• Raw data
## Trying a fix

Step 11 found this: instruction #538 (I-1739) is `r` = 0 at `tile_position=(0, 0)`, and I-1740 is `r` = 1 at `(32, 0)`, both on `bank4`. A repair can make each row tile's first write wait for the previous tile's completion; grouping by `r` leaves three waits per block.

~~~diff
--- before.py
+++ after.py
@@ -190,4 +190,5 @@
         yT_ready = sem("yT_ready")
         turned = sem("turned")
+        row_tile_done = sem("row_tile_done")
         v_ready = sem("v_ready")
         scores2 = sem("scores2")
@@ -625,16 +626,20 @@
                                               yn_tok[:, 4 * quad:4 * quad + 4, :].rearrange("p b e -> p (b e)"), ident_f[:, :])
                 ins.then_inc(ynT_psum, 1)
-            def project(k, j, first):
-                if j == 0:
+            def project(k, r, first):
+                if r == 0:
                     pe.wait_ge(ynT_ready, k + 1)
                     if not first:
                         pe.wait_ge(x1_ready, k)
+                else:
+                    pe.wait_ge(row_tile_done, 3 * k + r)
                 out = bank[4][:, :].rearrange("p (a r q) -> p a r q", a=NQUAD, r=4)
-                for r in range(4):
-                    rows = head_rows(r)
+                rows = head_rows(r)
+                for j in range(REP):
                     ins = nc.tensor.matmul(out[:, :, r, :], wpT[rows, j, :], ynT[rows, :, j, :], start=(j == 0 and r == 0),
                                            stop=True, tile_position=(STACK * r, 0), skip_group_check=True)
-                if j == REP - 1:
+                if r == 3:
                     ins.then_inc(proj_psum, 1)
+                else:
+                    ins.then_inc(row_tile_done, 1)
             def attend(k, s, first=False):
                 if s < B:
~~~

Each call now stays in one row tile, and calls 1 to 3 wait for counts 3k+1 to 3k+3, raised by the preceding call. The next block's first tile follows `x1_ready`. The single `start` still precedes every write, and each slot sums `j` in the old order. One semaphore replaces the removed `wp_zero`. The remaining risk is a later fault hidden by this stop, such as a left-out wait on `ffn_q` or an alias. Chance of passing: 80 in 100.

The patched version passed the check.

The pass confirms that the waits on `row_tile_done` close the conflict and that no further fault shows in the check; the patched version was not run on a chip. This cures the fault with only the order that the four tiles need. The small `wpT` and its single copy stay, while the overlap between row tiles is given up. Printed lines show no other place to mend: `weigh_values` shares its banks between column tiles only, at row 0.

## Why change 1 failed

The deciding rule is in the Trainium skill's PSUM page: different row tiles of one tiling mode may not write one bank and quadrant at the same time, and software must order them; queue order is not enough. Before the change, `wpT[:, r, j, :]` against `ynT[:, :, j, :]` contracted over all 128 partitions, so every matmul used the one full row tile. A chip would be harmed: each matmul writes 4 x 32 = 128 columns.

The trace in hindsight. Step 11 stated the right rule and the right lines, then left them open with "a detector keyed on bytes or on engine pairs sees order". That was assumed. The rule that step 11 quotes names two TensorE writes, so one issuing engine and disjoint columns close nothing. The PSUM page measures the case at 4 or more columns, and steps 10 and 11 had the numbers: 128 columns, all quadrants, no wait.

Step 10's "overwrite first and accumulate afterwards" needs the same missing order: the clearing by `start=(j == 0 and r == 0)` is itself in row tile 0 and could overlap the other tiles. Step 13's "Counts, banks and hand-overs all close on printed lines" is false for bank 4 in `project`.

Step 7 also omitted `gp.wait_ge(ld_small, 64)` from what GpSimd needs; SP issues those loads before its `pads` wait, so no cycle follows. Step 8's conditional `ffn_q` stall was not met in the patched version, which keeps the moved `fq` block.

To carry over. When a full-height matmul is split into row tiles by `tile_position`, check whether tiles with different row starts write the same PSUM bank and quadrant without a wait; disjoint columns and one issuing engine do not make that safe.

---

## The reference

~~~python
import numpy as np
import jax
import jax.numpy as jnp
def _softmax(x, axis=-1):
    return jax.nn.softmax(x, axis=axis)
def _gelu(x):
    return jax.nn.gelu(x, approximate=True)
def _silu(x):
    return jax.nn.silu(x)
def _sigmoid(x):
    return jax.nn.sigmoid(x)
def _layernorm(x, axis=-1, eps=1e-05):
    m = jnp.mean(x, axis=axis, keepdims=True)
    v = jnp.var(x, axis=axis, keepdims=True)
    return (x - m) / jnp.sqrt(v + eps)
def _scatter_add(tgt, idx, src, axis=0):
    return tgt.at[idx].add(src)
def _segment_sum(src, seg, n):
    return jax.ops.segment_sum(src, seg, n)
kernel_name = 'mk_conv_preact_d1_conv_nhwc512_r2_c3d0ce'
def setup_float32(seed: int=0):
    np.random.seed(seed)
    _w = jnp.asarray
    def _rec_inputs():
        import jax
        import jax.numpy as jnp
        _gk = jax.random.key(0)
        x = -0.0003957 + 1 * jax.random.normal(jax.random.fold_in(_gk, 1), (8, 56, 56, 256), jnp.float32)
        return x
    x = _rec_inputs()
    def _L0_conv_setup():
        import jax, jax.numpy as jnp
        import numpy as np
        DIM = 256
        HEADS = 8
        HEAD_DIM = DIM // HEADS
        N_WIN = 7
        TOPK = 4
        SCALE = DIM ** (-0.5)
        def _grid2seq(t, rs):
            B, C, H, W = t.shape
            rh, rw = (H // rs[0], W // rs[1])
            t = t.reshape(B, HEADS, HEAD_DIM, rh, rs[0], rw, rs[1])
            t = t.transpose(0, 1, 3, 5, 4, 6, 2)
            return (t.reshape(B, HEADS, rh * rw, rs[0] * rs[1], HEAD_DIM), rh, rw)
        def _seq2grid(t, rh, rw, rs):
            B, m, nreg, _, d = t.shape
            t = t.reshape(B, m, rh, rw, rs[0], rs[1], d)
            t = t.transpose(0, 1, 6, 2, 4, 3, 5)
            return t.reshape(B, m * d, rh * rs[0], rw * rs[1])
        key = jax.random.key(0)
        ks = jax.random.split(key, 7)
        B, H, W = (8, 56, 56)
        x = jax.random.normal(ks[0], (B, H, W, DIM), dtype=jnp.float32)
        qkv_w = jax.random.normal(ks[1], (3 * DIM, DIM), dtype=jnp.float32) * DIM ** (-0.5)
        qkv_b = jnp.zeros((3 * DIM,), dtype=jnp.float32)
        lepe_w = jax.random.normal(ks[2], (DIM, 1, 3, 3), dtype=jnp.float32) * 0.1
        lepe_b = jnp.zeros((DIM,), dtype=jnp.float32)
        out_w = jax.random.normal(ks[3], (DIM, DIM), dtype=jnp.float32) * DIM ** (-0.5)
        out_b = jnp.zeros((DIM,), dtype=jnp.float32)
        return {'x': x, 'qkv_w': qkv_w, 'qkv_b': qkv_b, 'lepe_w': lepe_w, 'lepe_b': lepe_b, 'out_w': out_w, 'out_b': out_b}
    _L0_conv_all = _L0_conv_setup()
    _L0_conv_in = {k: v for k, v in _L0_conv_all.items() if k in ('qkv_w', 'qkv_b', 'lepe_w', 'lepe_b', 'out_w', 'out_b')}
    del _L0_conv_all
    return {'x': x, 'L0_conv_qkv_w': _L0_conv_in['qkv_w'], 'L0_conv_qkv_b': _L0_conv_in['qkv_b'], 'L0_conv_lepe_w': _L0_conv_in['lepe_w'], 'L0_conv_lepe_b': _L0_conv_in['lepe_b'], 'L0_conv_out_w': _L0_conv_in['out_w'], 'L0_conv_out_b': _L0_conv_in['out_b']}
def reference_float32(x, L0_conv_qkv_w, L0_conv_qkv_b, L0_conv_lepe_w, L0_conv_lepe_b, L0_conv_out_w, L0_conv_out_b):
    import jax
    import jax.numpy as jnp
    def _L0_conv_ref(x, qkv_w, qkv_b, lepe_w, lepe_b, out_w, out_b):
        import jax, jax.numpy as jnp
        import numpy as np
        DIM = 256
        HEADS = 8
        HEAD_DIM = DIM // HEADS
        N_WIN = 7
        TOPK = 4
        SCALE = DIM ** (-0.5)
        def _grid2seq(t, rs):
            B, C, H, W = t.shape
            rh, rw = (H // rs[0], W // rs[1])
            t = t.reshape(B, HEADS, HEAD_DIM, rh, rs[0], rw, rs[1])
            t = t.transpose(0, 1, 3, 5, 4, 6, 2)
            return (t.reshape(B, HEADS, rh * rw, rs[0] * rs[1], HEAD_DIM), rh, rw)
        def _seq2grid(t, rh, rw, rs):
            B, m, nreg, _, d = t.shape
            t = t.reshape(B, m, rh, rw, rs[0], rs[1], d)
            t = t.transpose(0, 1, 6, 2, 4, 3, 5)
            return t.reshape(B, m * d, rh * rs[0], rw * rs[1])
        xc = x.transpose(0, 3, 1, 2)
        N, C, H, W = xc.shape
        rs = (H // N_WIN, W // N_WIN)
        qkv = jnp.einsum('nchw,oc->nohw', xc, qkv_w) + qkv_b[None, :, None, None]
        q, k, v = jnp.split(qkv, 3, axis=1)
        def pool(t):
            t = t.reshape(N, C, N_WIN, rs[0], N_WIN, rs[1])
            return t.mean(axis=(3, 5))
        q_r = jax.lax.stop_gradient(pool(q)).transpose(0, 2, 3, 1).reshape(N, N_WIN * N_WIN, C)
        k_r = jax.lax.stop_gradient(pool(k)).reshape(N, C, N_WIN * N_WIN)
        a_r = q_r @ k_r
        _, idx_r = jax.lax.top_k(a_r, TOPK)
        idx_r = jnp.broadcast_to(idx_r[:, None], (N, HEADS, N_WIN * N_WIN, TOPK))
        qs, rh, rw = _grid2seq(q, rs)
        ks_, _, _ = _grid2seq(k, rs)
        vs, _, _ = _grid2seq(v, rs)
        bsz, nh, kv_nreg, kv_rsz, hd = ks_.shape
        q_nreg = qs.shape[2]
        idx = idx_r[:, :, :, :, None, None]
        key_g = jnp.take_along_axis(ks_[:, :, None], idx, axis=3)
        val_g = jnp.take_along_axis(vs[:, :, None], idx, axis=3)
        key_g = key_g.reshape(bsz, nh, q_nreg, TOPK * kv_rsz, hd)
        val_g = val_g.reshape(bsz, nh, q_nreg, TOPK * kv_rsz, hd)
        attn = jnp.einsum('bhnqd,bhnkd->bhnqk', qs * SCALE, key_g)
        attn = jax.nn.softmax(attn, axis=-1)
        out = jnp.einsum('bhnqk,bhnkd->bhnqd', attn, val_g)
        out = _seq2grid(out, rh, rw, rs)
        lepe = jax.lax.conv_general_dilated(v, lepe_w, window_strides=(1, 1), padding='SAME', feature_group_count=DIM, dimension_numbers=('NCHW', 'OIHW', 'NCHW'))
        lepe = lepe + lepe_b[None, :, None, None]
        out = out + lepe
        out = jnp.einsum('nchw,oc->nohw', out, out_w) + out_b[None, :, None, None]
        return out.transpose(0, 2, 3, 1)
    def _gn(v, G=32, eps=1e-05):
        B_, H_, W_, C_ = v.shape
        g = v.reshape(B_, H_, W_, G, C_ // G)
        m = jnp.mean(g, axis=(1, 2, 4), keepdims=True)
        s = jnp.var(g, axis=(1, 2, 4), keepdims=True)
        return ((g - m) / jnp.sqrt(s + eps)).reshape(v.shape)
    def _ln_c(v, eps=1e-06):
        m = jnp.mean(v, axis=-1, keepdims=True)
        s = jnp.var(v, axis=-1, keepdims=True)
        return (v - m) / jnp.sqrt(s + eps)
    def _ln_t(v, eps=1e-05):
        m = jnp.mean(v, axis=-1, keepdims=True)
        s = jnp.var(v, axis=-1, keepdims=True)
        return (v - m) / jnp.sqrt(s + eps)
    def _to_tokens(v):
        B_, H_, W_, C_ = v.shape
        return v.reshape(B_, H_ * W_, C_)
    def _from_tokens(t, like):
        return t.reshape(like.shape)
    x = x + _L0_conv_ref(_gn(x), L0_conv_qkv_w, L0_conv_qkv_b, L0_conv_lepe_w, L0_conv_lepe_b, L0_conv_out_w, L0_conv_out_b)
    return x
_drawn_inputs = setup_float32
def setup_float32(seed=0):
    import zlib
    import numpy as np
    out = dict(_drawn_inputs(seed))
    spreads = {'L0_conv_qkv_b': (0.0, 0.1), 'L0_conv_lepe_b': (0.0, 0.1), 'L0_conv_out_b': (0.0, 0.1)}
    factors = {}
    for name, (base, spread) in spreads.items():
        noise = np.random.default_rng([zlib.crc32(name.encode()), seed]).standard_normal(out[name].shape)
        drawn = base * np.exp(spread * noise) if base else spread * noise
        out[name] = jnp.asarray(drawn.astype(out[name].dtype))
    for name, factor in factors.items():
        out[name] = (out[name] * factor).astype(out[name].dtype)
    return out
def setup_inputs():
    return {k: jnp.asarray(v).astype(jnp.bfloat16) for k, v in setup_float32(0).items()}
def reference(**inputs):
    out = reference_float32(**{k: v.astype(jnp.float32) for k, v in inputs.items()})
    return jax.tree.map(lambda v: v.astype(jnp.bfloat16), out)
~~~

• Your assignment
Given the records above, restate word for word only the lines starting at the one with "return jax.nn.silu(x)" and ending at the one with "return (x - m) / jnp.sqrt(v + eps)".

• Answer space
    return jax.nn.silu(x)
def _sigmoid(x):
    return jax.nn.sigmoid(x)
def _layernorm(x, axis=-1, eps=1e-05):
    m = jnp.mean(x, axis=axis, keepdims=True)
    v = jnp.var(x, axis=axis, keepdims=True)
    return (x - m) / jnp.sqrt(v + eps)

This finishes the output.